【登場人物】
鴨下 留美子:劇団「かもかも」の演出家。元・伝説の文芸編集者であり、役者の心臓を抉るような表現を求める絶対的権力者。
南花 おちば:劇団「かもかも」の女優。普段はゆるキャラ「ちいにゃん」の中の人として感情を抑圧しているが、舞台ではそれを爆発させる。
【場面設定】
小古庵アトリエ村の公民館。壁に鏡が貼られた劇団「かもかも」の稽古場。

鴨下留美子:(パイプ椅子に深々と腰掛け、台本を丸めて指先で叩く)やり直し。おちばさん、あなたの今のセリフ、ただの不平不満にしか聞こえないわ。
南花おちば:(息を切らし、額の汗を手の甲で拭う)不平不満に決まっています。このセリフ、昨日私が居酒屋でこぼした愚痴を一字一句そのまま台本にしただけじゃないですか。こんなの、ただの労働環境へのクレームです。

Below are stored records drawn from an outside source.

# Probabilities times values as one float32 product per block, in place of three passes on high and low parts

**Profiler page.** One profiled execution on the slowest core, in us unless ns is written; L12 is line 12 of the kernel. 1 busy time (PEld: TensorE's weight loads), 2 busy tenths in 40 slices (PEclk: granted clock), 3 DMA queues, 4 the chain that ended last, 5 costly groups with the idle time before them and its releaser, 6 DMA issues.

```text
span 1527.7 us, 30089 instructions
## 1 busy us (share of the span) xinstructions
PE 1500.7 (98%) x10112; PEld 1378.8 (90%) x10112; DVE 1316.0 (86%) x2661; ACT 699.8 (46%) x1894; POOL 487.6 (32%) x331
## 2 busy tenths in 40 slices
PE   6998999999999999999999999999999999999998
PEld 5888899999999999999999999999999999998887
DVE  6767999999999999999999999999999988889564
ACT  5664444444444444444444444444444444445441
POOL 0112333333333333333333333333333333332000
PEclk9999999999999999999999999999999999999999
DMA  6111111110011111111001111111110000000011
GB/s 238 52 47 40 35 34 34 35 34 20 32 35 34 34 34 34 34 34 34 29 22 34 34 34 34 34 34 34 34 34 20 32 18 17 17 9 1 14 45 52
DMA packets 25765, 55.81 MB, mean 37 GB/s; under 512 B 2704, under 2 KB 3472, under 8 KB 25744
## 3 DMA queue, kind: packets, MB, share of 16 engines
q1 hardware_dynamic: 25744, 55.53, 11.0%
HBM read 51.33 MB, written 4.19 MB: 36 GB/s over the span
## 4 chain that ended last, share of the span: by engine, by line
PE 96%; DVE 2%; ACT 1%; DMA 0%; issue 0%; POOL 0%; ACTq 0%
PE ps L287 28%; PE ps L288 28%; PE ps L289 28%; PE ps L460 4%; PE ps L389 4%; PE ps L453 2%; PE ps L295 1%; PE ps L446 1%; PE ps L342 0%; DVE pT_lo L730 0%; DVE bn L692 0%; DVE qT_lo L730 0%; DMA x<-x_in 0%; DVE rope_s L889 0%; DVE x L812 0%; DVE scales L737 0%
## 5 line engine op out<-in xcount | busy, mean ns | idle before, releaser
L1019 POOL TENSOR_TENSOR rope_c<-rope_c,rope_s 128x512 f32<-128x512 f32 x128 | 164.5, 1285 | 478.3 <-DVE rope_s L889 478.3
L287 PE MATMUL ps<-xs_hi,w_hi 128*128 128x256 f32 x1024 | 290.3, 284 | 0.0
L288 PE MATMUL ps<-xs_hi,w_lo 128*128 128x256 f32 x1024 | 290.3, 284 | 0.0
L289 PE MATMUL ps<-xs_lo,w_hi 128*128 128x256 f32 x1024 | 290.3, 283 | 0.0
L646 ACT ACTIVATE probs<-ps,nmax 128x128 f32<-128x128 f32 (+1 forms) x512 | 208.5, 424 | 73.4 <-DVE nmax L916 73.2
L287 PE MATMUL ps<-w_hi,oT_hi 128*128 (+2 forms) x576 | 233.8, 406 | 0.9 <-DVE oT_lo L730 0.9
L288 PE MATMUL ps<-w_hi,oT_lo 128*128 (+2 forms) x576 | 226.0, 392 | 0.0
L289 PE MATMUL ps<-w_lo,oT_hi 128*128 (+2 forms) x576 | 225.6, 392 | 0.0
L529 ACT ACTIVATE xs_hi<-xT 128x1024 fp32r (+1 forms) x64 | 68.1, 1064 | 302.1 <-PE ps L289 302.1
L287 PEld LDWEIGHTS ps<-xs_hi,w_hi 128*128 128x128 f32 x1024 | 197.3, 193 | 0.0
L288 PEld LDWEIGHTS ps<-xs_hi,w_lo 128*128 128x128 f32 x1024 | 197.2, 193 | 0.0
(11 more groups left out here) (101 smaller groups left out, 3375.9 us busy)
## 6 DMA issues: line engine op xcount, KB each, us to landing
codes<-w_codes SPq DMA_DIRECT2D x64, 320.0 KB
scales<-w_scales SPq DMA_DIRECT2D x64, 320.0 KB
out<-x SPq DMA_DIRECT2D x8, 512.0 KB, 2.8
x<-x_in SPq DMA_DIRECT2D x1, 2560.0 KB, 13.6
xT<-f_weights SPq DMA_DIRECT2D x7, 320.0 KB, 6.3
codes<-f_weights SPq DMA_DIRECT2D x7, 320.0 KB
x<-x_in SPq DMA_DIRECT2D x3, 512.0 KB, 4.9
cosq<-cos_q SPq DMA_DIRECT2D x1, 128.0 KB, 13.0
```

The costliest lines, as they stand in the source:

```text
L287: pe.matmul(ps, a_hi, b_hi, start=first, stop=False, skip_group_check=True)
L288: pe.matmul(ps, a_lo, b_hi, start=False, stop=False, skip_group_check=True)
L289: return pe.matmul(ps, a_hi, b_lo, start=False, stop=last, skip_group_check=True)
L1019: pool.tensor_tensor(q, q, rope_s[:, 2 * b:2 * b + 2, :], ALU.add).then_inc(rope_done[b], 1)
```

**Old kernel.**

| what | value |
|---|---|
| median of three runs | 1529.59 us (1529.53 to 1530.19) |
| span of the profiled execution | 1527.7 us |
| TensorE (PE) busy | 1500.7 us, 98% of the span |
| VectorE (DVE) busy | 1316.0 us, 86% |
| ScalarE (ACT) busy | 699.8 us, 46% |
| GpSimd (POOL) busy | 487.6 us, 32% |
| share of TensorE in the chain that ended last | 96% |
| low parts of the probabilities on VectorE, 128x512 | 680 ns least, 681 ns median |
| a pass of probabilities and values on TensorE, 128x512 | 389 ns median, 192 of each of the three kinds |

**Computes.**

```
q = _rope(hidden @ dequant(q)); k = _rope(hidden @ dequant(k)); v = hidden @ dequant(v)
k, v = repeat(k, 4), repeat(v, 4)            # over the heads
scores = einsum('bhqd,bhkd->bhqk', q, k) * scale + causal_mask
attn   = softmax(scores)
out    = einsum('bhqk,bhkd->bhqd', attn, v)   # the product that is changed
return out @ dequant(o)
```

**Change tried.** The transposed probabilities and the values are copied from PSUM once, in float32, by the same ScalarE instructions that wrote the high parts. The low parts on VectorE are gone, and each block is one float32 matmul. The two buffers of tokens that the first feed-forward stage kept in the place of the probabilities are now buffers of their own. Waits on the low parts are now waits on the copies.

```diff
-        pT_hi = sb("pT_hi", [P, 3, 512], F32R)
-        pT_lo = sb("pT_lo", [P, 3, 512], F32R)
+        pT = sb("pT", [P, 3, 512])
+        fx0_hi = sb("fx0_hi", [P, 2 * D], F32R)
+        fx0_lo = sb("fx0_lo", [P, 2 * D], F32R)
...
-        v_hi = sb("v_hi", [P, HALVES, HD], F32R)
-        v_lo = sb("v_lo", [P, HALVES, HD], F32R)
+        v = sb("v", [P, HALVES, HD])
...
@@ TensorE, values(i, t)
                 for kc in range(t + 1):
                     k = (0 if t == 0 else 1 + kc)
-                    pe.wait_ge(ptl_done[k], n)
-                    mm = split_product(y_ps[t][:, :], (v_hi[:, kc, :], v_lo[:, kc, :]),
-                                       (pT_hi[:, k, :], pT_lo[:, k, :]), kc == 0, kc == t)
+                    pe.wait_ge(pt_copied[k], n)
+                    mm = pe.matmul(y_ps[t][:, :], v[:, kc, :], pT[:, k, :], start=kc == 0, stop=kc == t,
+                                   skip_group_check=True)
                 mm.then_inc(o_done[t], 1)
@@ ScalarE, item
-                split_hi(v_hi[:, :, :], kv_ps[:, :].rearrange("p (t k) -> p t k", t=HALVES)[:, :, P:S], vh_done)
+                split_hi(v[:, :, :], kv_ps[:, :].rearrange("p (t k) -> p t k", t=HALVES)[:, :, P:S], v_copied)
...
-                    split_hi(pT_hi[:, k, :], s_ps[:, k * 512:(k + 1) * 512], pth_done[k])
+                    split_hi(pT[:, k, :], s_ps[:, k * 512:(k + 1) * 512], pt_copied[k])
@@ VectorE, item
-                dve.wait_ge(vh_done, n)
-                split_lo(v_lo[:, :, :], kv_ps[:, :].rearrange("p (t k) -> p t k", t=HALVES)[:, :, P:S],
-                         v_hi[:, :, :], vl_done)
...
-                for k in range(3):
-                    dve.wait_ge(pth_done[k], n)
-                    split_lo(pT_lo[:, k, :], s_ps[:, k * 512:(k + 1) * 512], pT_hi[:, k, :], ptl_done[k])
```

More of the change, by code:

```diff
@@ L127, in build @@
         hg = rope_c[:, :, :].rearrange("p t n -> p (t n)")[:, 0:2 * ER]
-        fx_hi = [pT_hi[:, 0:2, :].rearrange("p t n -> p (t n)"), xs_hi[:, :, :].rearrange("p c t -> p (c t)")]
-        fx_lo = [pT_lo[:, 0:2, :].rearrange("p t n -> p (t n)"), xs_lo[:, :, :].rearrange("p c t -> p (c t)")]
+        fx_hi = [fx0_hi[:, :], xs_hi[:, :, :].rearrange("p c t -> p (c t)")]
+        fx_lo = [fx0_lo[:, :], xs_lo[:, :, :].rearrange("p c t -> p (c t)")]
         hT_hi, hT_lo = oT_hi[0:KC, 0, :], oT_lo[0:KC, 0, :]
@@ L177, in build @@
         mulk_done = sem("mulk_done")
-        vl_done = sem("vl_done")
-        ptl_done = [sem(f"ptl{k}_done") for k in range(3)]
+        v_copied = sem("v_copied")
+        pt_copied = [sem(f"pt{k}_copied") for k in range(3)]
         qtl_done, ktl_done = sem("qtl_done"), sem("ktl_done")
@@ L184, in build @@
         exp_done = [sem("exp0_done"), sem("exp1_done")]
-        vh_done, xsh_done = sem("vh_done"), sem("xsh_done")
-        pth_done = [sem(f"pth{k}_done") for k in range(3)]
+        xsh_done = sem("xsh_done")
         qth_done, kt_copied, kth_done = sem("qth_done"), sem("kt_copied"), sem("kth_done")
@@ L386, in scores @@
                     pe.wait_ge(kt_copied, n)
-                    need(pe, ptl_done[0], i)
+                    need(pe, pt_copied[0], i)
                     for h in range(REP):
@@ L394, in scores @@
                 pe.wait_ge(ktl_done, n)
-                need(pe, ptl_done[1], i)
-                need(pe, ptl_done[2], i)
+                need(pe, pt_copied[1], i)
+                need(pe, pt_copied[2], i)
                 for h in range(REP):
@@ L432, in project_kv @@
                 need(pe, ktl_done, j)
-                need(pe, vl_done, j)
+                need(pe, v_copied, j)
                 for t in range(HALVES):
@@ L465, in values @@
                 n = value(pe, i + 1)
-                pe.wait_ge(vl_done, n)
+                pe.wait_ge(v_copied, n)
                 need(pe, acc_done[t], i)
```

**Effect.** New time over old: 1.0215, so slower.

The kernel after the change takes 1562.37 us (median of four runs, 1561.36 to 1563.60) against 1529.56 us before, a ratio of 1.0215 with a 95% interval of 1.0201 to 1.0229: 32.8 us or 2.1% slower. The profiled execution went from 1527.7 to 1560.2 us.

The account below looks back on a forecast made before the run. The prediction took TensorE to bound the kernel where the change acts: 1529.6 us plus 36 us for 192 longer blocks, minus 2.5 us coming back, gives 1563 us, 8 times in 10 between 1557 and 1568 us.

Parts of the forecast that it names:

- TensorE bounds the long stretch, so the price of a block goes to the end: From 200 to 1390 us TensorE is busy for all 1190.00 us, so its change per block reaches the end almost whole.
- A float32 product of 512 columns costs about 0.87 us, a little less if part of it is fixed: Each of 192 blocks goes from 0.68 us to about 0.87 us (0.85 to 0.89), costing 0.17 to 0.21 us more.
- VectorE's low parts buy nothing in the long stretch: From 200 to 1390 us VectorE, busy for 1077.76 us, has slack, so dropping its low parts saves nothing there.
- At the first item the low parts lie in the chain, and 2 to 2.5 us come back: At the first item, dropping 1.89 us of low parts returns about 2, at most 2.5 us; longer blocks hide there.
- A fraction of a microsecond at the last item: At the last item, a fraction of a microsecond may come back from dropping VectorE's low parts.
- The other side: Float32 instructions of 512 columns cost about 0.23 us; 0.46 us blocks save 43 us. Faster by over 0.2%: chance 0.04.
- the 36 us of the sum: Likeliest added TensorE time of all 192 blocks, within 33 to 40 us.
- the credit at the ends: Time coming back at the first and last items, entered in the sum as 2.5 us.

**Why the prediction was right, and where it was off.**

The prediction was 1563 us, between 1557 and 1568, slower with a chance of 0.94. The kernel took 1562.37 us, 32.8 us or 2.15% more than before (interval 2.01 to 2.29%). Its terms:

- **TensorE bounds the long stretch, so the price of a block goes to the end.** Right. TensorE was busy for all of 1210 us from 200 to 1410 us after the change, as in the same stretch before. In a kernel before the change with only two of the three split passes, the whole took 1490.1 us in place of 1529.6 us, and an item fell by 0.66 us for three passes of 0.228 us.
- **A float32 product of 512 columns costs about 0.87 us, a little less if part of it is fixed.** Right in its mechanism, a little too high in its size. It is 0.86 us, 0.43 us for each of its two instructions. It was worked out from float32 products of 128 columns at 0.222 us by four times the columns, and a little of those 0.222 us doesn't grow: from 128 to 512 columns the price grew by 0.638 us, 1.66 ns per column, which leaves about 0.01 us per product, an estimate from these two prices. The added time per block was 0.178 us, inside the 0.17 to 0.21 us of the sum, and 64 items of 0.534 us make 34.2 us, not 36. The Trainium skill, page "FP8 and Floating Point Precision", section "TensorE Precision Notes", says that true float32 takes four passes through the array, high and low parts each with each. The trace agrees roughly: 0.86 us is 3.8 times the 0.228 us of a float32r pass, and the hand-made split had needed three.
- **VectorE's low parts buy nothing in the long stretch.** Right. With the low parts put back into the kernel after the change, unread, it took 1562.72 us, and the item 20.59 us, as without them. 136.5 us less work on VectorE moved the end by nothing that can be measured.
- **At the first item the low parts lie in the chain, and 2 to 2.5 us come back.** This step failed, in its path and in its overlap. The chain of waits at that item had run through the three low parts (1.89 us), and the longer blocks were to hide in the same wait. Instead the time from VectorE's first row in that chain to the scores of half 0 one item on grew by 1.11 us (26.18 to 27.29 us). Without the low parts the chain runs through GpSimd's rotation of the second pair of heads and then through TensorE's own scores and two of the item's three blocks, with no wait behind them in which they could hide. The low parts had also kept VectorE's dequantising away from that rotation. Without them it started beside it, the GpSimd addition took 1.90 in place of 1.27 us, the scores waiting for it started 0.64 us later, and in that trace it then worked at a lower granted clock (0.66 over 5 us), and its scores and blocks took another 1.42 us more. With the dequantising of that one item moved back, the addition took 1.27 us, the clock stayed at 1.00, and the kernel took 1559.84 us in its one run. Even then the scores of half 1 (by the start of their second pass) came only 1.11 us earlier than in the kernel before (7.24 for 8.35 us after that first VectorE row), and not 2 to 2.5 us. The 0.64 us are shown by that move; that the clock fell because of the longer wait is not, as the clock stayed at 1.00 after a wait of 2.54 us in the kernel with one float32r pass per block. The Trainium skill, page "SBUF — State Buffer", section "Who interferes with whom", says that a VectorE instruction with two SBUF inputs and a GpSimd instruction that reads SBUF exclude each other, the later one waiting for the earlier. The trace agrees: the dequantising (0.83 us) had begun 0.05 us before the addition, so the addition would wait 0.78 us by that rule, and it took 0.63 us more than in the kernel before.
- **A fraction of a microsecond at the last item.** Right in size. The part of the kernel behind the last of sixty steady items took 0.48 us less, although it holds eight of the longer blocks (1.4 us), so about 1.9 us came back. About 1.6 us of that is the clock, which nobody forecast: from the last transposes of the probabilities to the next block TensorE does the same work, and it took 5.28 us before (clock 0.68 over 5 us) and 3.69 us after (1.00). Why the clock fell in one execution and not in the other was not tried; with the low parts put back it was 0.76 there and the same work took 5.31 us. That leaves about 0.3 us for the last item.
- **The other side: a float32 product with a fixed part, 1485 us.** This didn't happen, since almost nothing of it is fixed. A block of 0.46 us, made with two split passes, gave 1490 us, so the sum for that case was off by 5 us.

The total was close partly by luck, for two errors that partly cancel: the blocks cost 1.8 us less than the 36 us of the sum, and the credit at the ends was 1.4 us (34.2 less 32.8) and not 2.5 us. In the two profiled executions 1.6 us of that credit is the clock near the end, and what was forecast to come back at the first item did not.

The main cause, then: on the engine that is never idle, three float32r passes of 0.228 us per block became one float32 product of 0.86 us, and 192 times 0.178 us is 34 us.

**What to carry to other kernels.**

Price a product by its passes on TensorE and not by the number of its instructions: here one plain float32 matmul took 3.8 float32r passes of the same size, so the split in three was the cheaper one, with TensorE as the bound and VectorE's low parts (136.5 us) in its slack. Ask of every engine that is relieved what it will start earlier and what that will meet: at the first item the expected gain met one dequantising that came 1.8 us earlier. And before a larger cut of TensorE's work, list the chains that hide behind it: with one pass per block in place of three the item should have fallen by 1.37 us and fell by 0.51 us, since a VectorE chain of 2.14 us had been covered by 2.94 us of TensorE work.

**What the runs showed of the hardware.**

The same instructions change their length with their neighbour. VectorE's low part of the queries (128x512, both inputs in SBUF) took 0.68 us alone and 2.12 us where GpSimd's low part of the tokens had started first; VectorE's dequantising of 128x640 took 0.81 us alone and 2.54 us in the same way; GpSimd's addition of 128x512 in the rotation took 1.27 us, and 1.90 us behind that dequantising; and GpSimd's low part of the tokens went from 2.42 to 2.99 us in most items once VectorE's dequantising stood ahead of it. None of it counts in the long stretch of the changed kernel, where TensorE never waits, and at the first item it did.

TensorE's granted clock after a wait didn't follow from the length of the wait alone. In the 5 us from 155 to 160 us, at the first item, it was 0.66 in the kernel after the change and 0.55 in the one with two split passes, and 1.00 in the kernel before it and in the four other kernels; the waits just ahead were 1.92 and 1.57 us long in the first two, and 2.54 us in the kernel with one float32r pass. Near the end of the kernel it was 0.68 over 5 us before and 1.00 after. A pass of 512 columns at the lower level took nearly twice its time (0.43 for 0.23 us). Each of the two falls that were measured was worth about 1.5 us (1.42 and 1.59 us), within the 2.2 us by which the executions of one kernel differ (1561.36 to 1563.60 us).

留美子: 昨日、ビールジョッキを握りしめてこれを語った時のあなたは、もっと悲壮感に満ちて美しかったわ。あなたが「ちいにゃん」という分厚い着ぐるみの中に閉じ込めている、その生々しい毒を、舞台の上にぶちまけるのよ。
おちば: シラフで、しかもスポットライトを浴びながら自分の愚痴を叫ぶなんて、羞恥心で死にそうです。無理です。愚痴は愚痴です。
留美子:昨日はただの愚痴に聞こえた言葉が、今日は美しい歌詞のように響く。愚痴のような歌詞でもなく、歌詞のような愚痴でもない。ひとつの文章が、ふたつの別々のものになる。それが演劇という魔法よ。さあ、もう一度。今度は、着ぐるみの中で酸欠になりかけた時の、あの息苦しさを思い出しながら。
おちば:(深くため息をつく。床の木目を見つめ、やがてゆっくりと顔を上げる。その目に、普段の温厚さは消えている)着ぐるみが、重い。視界が狭くて、息が詰まる。子供が容赦なく蹴ってくる。
留美子:(目を細め、言葉を待つ)
おちば:(地を這うような低い声で)それでも、私は手を振り続けなきゃいけない。中で誰がどんな顔をして汗を流しているかなんて、誰も興味がないんだから。
(稽古場に、完璧な静寂が落ちる。蛍光灯のわずかなハム音だけが聞こえる)
おちば:(すっと表情を戻し、息を吐く)どうですか、演出家殿。私のただの愚痴は、まだ修正が必要ですか。
留美子:(手元の丸めた台本を取り落とし、椅子から立ち上がる)いまのテイクで完璧よ。恐れ入ったわ。
おちば: ありがとうございます。では、本番もこの調子でやらせていただきます。あ、ついでに言っておきますけど、この稽古場のクーラーも結構カビ臭いです。演出の前に、フィルターの掃除をお願いしますね。
留美子: (うっとりと目を細め、天井のエアコンを見上げながら)カビ臭いクーラー。押し殺した夏。それもまた、頽廃的で美しいわ。次の舞台のモチーフに……。
おちば: (冷ややかな声で)では無くて。ただの業者手配の話です。早く掃除してください。